- _Recorded information_
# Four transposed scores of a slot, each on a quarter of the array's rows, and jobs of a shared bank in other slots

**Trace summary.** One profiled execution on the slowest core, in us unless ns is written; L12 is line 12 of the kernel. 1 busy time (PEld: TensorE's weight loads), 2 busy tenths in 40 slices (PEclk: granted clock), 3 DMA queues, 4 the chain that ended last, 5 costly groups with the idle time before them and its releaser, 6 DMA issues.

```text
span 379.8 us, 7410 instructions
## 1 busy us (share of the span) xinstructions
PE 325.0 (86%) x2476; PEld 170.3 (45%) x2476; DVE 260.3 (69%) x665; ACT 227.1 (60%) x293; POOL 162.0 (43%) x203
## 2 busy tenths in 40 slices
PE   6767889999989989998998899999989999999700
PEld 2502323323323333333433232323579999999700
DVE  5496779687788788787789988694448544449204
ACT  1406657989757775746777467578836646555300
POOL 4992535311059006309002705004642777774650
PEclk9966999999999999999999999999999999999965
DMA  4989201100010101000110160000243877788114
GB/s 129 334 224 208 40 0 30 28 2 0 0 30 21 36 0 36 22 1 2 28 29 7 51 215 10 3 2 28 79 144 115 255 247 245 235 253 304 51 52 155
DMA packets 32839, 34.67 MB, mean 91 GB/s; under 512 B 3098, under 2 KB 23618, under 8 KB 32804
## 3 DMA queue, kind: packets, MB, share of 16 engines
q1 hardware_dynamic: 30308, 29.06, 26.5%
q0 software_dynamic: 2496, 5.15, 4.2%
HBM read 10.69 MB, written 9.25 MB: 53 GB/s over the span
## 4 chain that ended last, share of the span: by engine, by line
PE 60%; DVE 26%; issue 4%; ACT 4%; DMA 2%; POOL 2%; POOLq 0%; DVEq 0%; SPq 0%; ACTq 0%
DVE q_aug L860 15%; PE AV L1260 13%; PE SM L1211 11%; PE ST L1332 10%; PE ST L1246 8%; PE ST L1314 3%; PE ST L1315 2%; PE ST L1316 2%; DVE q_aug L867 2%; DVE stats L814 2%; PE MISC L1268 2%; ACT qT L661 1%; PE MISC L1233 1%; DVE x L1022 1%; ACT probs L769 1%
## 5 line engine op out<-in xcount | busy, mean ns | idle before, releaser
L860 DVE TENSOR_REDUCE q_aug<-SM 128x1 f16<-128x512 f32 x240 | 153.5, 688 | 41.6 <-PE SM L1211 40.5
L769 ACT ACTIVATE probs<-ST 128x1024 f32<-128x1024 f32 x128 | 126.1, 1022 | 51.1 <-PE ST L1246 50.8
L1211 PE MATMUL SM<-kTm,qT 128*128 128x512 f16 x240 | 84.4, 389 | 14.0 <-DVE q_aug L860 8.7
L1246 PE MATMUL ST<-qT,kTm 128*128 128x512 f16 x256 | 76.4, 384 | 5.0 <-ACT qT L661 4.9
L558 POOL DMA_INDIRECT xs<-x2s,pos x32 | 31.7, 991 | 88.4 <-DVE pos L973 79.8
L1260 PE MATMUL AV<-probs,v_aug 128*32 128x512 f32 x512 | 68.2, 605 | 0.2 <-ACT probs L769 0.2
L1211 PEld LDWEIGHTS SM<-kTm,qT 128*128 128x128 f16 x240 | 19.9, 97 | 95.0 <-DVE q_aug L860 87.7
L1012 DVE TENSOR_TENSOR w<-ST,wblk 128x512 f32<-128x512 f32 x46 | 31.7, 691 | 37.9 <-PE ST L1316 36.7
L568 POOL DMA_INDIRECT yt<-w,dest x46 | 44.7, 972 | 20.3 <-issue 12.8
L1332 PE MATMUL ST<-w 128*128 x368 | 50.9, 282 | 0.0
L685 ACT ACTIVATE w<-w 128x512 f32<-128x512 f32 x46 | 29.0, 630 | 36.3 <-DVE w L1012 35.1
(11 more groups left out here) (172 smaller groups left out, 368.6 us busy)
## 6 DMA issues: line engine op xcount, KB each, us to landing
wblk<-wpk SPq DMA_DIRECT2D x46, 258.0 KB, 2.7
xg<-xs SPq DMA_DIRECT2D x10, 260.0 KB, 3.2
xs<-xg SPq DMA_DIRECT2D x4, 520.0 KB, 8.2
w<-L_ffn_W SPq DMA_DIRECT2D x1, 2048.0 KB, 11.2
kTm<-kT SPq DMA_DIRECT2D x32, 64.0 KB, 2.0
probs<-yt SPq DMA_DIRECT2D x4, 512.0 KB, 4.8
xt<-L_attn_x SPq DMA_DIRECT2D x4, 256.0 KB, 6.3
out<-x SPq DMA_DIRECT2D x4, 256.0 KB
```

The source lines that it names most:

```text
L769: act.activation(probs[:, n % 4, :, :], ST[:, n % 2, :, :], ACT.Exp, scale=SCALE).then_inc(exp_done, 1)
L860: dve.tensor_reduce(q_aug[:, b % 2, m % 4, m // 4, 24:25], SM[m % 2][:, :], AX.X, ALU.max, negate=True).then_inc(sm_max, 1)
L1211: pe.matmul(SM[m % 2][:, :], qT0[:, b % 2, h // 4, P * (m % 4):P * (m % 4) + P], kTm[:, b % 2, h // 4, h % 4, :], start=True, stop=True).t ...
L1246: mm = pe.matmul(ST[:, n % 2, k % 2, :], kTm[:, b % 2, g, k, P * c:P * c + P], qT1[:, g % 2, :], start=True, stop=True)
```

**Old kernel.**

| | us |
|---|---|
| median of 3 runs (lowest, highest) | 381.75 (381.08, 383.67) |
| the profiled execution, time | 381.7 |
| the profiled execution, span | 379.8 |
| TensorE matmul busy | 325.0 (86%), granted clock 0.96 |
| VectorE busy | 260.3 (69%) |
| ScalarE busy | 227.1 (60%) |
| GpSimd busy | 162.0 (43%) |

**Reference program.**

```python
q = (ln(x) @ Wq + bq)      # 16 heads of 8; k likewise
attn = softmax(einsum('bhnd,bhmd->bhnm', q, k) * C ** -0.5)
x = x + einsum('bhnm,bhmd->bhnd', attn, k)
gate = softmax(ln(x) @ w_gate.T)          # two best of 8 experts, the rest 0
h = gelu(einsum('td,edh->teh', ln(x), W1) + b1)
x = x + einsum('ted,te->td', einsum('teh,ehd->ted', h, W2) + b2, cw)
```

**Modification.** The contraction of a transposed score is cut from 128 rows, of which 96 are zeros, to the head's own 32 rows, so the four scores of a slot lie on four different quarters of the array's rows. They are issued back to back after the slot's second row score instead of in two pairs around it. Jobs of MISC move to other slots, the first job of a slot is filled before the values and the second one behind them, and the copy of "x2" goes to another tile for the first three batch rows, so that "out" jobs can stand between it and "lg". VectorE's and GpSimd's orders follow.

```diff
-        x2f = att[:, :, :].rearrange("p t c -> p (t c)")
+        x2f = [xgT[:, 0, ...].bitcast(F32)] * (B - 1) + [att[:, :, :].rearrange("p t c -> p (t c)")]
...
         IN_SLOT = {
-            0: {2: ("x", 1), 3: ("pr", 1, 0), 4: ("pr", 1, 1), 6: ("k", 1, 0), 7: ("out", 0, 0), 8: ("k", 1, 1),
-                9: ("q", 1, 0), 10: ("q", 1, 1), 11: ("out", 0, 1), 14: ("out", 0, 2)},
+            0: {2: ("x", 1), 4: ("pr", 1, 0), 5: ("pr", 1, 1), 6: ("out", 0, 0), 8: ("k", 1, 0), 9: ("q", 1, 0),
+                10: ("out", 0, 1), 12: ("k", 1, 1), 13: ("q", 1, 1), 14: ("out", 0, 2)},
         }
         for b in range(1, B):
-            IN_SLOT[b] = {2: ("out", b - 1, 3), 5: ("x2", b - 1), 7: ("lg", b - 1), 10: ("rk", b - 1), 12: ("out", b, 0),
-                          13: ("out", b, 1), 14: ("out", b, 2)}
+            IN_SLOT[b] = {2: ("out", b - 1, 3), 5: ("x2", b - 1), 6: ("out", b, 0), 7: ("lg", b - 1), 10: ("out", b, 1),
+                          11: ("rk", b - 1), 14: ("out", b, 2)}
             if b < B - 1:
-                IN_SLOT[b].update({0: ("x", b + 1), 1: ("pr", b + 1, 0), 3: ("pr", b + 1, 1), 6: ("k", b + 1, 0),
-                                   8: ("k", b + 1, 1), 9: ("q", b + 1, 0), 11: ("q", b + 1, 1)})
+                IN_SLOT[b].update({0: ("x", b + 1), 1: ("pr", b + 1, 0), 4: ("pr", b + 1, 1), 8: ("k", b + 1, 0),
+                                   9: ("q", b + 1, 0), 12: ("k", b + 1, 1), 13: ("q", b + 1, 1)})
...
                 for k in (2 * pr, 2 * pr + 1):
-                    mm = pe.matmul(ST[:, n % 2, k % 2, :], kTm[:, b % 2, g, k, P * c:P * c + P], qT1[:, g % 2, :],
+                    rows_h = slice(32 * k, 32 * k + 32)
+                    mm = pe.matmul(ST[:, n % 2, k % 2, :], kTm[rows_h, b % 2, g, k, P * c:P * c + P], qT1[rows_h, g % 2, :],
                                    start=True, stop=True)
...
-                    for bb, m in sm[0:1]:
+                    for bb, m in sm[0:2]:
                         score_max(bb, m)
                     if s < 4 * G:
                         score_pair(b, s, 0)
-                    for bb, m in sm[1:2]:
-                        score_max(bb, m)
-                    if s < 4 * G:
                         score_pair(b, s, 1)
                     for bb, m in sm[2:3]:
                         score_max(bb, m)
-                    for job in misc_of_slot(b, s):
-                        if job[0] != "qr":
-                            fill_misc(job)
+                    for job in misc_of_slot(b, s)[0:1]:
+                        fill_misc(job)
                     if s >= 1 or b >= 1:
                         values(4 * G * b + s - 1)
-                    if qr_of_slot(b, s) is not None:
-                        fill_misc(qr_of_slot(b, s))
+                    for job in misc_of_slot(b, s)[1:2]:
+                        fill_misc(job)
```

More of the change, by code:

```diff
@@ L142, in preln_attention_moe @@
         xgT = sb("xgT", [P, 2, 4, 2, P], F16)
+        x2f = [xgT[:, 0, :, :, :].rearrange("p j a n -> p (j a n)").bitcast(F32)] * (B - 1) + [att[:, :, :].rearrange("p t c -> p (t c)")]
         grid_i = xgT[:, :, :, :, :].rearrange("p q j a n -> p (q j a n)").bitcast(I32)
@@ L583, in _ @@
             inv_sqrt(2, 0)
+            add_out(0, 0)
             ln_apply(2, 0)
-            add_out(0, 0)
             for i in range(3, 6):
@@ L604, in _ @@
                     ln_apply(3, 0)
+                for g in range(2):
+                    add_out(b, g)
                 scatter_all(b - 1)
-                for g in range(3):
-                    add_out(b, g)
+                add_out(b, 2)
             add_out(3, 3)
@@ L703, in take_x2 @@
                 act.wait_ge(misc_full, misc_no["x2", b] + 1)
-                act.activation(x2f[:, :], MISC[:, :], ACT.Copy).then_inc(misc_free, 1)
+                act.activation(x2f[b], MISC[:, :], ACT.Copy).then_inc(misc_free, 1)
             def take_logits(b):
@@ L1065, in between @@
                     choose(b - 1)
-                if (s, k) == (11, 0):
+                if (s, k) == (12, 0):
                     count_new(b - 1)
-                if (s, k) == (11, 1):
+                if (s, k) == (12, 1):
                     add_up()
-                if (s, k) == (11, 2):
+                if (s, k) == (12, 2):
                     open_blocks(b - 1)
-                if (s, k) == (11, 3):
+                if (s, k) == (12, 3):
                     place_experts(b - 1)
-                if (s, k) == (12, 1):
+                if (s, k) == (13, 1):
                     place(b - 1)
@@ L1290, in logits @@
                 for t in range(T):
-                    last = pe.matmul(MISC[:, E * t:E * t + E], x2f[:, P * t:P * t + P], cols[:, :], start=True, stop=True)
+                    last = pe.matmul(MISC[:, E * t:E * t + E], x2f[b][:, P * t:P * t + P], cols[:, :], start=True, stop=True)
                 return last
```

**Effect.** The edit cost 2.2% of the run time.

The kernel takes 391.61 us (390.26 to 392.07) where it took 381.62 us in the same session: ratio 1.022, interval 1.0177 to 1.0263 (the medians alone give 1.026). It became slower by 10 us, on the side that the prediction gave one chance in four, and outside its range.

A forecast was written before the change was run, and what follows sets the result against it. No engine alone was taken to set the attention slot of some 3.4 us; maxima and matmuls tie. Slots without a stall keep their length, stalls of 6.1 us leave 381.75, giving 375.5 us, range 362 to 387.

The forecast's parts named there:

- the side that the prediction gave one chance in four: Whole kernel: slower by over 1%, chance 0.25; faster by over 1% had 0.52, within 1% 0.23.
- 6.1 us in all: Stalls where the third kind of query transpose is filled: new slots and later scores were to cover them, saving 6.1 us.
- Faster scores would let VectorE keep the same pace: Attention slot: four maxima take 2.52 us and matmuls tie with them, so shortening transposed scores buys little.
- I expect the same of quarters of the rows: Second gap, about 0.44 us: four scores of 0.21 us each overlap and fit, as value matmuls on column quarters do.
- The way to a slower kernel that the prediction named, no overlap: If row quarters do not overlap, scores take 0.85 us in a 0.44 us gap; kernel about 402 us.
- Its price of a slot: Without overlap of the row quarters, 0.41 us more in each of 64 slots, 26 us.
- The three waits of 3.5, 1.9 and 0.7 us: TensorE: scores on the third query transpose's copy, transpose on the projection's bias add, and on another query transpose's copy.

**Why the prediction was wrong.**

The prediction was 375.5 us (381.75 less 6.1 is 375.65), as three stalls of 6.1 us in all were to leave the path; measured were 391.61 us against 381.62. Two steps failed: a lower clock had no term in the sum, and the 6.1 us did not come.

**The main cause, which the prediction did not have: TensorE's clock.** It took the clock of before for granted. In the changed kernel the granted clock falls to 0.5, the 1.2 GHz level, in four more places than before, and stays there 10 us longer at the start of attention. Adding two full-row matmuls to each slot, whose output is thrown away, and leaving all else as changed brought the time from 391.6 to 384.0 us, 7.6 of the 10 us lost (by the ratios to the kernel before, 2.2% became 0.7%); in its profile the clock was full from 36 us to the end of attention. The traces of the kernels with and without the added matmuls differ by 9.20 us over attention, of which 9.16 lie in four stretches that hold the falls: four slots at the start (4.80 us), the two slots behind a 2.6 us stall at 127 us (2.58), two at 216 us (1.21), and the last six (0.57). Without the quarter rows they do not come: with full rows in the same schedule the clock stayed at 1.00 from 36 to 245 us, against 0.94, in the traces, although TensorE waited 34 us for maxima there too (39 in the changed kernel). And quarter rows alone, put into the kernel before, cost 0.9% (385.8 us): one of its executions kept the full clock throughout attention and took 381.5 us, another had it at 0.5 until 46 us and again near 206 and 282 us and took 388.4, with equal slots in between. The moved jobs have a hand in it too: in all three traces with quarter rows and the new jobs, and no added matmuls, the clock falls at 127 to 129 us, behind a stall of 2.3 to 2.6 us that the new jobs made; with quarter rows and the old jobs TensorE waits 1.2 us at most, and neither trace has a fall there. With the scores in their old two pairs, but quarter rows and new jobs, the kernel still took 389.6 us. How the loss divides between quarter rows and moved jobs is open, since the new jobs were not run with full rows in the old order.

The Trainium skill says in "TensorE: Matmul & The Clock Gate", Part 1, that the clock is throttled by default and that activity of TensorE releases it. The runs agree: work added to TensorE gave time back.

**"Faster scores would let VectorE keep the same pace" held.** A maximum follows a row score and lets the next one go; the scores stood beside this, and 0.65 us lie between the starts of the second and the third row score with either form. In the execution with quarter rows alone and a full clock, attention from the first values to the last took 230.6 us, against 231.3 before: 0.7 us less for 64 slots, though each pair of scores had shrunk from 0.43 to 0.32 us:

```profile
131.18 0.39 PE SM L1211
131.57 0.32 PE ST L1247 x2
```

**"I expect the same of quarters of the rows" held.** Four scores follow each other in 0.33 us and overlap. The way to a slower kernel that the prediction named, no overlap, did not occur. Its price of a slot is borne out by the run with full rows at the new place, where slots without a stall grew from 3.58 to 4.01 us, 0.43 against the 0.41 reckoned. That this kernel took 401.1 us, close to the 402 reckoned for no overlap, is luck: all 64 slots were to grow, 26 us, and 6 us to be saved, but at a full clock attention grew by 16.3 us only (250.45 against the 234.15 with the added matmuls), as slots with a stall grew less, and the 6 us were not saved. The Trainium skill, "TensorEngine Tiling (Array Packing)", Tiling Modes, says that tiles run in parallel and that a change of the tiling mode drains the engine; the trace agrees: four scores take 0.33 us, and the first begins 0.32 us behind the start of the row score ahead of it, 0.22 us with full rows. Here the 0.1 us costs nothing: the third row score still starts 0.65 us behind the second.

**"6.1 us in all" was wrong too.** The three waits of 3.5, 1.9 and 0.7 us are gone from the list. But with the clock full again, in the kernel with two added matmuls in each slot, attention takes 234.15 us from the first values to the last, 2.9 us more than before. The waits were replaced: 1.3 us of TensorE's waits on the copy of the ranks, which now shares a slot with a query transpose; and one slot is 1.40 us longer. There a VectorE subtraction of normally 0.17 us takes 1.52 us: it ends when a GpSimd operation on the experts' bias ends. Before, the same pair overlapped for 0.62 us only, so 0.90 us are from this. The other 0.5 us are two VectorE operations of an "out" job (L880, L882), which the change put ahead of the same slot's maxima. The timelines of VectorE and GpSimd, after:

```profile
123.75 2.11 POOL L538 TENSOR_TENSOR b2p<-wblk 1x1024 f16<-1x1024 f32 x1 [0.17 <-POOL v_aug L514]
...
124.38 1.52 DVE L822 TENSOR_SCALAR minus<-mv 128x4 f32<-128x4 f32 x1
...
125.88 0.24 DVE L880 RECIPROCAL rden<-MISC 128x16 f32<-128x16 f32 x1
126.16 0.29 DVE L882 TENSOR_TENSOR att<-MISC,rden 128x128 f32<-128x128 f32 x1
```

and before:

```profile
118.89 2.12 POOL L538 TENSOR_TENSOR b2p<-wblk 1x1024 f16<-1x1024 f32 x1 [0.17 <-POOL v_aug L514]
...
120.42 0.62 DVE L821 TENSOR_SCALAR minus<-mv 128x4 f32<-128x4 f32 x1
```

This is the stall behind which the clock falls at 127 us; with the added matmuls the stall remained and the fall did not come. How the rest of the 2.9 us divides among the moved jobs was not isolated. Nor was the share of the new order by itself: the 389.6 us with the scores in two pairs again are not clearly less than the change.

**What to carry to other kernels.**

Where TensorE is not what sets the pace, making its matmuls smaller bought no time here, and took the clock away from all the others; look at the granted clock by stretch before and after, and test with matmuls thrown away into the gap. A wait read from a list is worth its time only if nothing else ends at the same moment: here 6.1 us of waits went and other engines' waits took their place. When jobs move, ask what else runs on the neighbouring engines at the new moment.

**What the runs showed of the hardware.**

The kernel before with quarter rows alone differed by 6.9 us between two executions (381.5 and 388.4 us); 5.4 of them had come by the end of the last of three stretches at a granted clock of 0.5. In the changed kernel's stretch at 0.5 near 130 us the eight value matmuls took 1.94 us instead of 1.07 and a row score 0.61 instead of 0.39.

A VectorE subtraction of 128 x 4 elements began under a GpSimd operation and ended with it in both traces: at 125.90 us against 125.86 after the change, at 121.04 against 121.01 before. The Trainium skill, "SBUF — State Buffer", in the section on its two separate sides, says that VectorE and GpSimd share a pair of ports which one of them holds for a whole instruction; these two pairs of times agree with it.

- _Prompt_
Among the lines above, count those containing "tenths" and give only that count.

- _Answer below_
2